A sleek black car was parked across the plant's gates, blocking his escape; a familiar figure in military dress uniform leaning against the hood. Baird groaned and slumped his shoulders as General Victor Hoffman walked forward, hand extended. His grip was every bit as commanding and crushing as Baird remembered. "Right, sir, I know I said things would be ready two days ago but I've been pretty busy and-"
"No need to 'sir' me any more, Damon. " Hoffman squinted, looking him up and down and Baird couldn't quite tell if it was sunlight in the man's eyes or if he was under inspection. "I was in Omagn on business and I thought to myself, 'why not swing by in person and rattle the saber?' Figured you could use a fire lit under your ass these days but it looks like someone beat me to it. Grab a bite?"
"Huh," Baird stammered. "Oh uh, yeah, I guess… Sam probably hasn't started cooking anything yet. There's nothing fancy here, though."
"There's always been someone in Ephyra who knows how to put together a cheesesteak," Hoffman replied, motioning to get in the car. "I doubt that's changed."
Hoffman's sense of style had changed, Baird thought. He'd never been able to picture the general in anything besides a Packhorse or a 'Dill, and here he was driving what would've been a high-end luxury sedan when it was first made. Time and use had brought it down to the level of an old family car by now. Hoffman's battle fatigues had been replaced by dress pants and a cotton jacket with shoulder blazes and a gold-trimmed nametag. It made him look smaller and older, somehow. As Baird closed the passenger door and buckled up he couldn't help but steal a few glances at the general, noting with worry the age lines that had suddenly sprouted across his face. Strange, that mortality would loom larger now that the war was over.

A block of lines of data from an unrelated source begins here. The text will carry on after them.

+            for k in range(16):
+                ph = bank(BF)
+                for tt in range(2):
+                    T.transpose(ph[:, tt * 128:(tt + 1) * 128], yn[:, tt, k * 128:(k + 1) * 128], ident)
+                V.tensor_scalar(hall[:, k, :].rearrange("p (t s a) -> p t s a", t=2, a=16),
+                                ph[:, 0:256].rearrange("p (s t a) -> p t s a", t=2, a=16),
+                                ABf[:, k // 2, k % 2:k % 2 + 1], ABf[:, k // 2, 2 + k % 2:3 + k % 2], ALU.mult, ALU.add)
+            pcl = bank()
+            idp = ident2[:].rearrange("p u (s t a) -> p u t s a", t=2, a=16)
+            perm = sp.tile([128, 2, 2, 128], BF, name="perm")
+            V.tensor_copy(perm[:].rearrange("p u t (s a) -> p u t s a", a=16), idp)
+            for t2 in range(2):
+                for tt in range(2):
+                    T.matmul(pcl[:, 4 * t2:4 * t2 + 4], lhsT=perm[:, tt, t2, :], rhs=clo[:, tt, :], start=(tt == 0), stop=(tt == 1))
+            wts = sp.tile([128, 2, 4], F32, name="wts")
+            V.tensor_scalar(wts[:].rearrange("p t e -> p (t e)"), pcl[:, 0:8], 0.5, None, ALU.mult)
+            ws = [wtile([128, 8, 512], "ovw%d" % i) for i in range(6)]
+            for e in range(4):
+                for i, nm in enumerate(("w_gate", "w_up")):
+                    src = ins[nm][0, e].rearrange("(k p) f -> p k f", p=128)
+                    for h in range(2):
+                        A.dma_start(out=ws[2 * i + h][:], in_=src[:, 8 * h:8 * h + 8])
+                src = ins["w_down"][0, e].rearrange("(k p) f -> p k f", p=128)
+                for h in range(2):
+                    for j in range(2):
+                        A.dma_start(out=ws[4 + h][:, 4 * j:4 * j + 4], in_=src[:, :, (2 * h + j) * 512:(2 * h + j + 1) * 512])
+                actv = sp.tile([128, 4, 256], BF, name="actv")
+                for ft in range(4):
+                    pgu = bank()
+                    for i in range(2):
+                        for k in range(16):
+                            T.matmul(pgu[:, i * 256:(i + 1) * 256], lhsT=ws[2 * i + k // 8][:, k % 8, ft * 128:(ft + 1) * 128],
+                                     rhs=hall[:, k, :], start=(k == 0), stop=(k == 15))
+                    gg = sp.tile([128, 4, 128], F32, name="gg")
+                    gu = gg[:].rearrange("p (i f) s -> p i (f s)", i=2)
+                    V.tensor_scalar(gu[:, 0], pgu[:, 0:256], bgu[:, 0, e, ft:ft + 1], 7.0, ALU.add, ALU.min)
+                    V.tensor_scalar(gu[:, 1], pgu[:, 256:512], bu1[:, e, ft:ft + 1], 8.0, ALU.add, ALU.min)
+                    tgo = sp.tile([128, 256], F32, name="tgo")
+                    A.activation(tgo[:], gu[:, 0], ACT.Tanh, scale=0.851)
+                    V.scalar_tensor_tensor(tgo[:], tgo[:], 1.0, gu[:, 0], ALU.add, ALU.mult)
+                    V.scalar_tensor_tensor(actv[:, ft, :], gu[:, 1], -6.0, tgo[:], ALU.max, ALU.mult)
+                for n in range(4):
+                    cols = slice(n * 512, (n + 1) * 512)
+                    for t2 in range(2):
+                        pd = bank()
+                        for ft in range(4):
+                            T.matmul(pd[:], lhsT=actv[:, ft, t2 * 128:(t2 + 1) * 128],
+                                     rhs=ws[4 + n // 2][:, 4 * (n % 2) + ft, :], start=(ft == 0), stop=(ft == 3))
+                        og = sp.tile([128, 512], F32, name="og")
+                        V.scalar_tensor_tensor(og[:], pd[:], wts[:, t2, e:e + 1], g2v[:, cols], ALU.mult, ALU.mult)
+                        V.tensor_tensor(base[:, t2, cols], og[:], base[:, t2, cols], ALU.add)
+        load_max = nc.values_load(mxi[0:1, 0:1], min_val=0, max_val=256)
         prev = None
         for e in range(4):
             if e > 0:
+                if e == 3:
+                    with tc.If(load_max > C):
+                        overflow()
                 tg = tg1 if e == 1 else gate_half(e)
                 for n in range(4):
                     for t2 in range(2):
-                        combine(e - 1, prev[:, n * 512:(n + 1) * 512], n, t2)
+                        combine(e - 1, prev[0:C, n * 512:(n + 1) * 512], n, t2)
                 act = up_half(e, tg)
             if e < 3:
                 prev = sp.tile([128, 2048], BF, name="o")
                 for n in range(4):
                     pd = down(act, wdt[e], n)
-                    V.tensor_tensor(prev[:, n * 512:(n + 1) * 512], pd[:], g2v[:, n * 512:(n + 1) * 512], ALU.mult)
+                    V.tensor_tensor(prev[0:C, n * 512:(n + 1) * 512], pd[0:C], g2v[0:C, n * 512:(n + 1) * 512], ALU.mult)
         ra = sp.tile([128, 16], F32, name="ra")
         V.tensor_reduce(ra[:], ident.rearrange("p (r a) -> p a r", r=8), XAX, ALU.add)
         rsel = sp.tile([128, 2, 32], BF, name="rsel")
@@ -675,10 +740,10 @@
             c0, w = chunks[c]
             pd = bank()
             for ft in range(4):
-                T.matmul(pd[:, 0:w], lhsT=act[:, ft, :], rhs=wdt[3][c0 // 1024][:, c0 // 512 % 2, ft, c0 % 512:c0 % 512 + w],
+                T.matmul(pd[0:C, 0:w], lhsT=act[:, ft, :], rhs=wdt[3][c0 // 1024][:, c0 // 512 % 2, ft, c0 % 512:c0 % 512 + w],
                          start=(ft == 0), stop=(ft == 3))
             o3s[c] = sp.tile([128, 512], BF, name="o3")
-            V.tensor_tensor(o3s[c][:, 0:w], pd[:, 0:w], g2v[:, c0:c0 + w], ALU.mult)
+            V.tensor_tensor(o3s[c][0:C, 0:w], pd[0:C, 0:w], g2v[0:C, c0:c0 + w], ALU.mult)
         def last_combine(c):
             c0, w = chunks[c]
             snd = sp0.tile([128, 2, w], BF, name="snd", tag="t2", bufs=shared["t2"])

They pulled away from the plant and headed towards 'downtown' Ephyra in the day's end traffic. 'Rush hour' was definitely not applicable; even with twice the vehicles on the road compared to the afternoon, Hoffman had no trouble whizzing through the network of navigable streets. Very few personal cars passed them by; heavy trucks and improvised mass transit vehicles were the dominant force on the roads these days, with everyone else massing on bicycles on the shoulders or joining the throngs of people hoofing it to and fro on the sidewalks. Baird leaned back against cracked seat leather and smiled; a nice break this, getting to cruise along in something other than an overcrowded, rickety transit bus.

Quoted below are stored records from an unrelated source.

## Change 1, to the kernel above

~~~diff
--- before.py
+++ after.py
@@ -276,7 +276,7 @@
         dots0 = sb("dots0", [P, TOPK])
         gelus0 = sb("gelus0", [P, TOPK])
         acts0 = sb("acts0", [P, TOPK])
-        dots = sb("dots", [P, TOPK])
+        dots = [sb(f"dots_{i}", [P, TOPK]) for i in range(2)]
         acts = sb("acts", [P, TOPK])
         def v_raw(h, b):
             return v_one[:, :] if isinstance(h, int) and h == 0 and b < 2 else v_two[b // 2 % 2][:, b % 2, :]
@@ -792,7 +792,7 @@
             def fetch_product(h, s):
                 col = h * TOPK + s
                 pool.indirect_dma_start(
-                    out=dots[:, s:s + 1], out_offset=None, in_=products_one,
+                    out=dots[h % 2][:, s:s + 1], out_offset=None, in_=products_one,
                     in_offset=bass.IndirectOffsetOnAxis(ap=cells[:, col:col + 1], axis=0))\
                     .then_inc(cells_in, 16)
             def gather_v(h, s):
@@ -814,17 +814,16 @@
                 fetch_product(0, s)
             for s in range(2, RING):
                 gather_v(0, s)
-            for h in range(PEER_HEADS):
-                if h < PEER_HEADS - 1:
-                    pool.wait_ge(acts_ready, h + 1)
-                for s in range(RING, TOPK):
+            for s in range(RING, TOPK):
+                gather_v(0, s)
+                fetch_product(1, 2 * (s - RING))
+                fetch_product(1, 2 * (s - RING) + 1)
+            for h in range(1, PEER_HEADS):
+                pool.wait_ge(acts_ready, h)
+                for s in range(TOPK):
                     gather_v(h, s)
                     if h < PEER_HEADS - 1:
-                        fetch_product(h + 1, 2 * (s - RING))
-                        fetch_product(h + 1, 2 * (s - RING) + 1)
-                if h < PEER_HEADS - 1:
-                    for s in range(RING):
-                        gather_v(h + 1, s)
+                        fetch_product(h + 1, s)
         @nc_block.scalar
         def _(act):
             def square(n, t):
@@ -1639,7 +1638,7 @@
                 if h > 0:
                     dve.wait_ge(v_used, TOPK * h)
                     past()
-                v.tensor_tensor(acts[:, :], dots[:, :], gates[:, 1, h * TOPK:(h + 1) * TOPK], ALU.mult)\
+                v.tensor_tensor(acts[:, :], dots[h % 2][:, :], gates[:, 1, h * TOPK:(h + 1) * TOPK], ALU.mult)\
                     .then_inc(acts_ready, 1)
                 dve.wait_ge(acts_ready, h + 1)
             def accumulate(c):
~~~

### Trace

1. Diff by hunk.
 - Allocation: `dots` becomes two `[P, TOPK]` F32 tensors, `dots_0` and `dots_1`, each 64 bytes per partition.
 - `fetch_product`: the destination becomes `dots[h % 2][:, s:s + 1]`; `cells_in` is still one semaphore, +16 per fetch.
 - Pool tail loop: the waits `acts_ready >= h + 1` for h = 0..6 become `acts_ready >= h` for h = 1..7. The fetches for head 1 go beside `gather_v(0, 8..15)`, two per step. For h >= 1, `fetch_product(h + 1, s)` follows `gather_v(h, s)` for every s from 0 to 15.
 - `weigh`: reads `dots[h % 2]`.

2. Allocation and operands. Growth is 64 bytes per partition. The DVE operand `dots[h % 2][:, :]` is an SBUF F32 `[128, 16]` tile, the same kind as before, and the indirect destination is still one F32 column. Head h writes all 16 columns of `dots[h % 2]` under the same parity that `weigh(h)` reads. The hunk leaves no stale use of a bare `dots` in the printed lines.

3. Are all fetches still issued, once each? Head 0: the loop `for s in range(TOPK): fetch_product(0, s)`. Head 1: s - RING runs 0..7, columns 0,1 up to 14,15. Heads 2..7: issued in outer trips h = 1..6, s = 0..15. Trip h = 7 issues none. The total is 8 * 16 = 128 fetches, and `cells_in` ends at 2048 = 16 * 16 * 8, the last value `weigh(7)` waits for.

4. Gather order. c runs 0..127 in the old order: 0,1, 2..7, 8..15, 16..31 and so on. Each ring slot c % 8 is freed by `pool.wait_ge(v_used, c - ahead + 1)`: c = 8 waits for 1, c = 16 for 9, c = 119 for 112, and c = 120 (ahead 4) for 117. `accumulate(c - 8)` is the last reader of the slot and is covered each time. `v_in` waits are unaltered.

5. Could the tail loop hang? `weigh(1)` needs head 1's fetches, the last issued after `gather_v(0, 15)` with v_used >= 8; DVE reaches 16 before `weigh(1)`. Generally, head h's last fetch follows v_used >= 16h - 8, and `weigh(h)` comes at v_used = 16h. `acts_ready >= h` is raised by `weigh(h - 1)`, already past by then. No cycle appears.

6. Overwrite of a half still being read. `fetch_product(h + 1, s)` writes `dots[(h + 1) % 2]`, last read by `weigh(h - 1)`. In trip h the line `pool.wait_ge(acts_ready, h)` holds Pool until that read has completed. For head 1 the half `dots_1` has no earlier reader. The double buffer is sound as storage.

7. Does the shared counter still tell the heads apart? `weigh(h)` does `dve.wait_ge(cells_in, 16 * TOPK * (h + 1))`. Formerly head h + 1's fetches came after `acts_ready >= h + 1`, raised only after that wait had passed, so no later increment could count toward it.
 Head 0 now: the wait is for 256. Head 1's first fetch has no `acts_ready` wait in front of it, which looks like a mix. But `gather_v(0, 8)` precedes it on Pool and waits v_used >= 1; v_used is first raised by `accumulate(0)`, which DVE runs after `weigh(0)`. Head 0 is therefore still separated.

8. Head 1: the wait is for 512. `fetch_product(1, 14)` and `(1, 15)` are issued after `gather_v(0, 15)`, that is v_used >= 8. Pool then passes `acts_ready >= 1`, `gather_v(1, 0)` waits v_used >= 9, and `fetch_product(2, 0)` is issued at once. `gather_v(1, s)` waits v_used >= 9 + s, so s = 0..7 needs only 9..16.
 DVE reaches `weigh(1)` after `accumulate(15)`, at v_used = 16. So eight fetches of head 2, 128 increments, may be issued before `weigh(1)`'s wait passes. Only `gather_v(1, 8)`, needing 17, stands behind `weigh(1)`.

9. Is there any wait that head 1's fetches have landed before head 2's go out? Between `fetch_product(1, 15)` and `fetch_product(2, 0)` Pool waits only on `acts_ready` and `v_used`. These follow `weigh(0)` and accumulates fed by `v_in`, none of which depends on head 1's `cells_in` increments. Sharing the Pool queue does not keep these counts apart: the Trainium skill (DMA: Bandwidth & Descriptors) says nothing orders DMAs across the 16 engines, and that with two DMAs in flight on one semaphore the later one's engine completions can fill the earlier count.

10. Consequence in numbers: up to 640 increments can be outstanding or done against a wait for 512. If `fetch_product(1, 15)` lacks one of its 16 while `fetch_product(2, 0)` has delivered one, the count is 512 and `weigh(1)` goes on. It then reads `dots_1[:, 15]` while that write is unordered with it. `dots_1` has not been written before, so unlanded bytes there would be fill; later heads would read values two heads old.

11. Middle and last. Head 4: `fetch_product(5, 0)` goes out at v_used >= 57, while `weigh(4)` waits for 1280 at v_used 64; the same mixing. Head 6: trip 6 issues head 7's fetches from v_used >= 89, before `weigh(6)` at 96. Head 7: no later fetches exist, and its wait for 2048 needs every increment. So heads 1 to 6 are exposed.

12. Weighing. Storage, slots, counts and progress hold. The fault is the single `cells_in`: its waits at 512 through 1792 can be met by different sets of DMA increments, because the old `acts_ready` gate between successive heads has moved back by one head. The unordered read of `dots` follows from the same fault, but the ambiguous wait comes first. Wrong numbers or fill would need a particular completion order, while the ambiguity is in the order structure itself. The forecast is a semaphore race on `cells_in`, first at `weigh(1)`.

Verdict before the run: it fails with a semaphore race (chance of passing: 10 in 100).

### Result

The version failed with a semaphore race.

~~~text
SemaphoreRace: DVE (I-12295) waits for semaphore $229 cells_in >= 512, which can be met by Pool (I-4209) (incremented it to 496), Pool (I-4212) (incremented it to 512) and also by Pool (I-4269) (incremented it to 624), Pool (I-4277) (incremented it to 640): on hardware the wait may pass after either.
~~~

"Ephyra's coming along nicely," Hoffman observed, doing some rubbernecking.
"It is and it isn't. I mean, overall it's nice but there are a few spots they haven't cleaned up yet." Damon leaned his arm against the window ledge and propped his face up with one hand. "The northeastern part is still bombed out and there's a big tent city in the razed lots between Arlington and Tenth. Not that that'll be there much longer; seems like they open a block of refurb' apartments every week."
"Chalk up another victory for the labour organization schemes, I s'spose."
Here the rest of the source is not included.